Material for the task Start Marker
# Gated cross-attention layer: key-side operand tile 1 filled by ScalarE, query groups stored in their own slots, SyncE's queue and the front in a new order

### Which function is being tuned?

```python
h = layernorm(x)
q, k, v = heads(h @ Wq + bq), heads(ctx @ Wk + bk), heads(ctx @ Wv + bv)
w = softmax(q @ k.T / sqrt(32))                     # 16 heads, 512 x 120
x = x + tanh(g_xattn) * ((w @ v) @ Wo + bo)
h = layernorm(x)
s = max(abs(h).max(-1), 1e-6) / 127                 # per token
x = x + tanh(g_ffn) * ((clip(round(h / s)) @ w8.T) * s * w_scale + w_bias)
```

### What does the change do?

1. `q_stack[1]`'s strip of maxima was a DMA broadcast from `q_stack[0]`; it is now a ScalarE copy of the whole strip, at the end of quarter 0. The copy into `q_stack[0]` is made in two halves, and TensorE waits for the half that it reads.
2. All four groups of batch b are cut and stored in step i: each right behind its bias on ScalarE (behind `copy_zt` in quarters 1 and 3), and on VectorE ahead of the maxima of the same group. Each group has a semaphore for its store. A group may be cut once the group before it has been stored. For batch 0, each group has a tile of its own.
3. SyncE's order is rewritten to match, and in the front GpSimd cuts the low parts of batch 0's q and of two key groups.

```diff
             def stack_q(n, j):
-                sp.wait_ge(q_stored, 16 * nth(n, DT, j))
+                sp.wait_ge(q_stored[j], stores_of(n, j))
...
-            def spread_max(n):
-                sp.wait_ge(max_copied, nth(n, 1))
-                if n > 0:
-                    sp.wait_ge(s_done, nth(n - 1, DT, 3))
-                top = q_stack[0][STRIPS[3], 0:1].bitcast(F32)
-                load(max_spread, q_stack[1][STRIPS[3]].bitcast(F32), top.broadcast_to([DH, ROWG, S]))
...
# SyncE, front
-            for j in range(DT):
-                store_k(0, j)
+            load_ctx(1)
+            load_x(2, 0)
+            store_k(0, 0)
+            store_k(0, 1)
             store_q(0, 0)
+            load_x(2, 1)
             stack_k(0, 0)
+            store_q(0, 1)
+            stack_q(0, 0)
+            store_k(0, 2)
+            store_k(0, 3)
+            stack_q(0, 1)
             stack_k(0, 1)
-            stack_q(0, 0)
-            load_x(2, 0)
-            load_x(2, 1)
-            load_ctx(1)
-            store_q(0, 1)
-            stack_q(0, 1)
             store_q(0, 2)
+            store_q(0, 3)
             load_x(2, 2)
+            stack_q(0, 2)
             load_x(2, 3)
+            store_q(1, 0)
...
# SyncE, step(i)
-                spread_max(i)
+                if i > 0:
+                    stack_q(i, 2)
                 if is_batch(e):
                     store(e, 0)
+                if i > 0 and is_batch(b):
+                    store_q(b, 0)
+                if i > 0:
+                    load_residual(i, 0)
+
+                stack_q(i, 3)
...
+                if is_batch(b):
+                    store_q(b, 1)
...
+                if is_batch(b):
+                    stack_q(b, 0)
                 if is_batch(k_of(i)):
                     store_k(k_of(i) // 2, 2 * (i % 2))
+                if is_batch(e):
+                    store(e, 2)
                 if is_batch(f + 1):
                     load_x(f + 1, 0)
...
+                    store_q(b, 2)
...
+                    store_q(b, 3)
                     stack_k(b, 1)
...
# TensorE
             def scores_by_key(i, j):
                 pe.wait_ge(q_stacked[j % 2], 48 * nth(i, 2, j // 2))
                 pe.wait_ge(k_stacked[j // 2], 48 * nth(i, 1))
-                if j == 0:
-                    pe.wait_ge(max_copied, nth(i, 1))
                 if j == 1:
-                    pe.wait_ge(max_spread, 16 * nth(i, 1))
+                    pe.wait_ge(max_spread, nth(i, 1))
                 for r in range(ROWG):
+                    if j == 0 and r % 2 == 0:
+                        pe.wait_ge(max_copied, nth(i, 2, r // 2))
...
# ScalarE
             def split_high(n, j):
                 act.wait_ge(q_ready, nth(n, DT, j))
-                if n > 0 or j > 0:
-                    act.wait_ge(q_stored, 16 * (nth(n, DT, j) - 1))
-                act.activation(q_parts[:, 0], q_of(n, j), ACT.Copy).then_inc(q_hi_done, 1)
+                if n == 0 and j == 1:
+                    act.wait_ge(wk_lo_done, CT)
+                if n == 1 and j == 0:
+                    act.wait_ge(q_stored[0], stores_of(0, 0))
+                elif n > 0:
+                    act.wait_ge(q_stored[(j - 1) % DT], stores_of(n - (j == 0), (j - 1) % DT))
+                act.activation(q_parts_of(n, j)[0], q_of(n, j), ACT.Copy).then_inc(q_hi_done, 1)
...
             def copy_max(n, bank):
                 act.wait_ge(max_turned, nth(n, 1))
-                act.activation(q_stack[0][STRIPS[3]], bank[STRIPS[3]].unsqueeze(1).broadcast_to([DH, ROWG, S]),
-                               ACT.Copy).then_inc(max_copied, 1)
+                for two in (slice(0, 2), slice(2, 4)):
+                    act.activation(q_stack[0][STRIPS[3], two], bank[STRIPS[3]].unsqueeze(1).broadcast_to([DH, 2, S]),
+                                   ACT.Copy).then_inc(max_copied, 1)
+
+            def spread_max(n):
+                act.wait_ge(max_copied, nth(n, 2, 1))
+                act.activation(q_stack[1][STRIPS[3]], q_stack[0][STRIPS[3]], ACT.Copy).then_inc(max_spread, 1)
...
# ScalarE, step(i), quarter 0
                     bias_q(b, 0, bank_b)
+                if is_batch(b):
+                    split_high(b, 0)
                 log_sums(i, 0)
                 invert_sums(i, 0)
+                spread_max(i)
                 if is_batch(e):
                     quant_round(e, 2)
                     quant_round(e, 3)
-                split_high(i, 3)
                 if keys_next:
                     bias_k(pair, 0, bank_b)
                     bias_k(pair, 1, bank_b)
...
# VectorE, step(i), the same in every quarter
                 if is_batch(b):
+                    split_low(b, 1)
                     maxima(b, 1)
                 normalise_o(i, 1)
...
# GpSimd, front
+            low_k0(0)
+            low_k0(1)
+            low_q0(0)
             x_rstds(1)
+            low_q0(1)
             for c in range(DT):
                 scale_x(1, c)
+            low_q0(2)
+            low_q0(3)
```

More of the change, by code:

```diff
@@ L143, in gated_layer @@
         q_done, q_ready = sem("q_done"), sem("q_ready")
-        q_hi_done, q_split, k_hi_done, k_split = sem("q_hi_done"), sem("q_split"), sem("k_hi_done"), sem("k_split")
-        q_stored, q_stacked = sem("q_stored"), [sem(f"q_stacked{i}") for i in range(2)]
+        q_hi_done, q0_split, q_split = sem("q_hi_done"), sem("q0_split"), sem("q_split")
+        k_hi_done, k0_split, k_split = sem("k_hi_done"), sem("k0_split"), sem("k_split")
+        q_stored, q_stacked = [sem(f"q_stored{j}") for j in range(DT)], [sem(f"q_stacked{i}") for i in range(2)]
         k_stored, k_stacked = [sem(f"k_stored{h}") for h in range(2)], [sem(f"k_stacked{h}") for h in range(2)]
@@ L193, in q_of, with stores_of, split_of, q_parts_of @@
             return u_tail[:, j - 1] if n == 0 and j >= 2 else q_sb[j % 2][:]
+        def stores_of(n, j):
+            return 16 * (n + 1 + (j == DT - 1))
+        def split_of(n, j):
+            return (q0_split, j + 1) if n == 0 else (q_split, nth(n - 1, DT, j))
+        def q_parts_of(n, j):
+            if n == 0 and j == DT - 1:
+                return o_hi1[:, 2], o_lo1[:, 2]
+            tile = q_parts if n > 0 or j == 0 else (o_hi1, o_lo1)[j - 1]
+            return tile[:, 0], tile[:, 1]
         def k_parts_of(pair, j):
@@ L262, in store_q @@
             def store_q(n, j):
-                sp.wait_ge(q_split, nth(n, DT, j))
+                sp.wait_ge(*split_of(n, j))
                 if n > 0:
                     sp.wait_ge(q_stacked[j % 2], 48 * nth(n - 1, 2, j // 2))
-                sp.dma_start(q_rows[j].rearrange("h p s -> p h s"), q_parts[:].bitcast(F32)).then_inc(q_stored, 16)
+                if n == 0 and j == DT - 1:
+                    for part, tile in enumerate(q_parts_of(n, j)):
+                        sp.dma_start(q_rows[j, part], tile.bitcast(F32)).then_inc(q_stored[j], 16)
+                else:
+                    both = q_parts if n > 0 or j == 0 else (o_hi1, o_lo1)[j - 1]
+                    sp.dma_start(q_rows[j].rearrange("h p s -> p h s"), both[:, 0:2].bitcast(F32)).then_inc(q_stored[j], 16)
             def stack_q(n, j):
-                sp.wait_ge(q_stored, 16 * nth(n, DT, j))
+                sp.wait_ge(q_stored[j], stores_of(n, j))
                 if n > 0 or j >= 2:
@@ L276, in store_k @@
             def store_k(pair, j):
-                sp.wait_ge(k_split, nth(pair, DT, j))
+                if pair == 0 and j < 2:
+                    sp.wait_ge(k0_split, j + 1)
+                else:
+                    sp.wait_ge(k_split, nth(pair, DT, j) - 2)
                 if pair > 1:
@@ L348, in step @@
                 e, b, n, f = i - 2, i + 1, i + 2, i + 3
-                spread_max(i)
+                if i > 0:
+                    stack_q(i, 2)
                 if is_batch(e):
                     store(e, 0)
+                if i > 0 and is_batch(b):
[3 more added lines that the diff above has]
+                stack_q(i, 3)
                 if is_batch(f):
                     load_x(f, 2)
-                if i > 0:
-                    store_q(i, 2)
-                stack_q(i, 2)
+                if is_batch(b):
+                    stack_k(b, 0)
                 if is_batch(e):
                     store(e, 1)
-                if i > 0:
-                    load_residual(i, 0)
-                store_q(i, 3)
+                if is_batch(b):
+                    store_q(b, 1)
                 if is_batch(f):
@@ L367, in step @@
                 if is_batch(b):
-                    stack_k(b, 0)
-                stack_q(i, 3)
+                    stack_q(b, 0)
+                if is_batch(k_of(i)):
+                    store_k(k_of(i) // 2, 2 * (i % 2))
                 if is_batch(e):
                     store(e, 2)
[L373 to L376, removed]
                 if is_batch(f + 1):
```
Material for the task End Marker
What you should do
If a line in the data above contains "bitcast", return that line.

Result of the exercise
-                top = q_stack[0][STRIPS[3], 0:1].bitcast(F32)
-                load(max_spread, q_stack[1][STRIPS[3]].bitcast(F32), top.broadcast_to([DH, ROWG, S]))
-                sp.dma_start(q_rows[j].rearrange("h p s -> p h s"), q_parts[:].bitcast(F32)).then_inc(q_stored, 16)
+                        sp.dma_start(q_rows[j, part], tile.bitcast(F32)).then_inc(q_stored[j], 16)
+                    sp.dma_start(q_rows[j].rearrange("h p s -> p h s"), both[:, 0:2].bitcast(F32)).then_inc(q_stored[j], 16)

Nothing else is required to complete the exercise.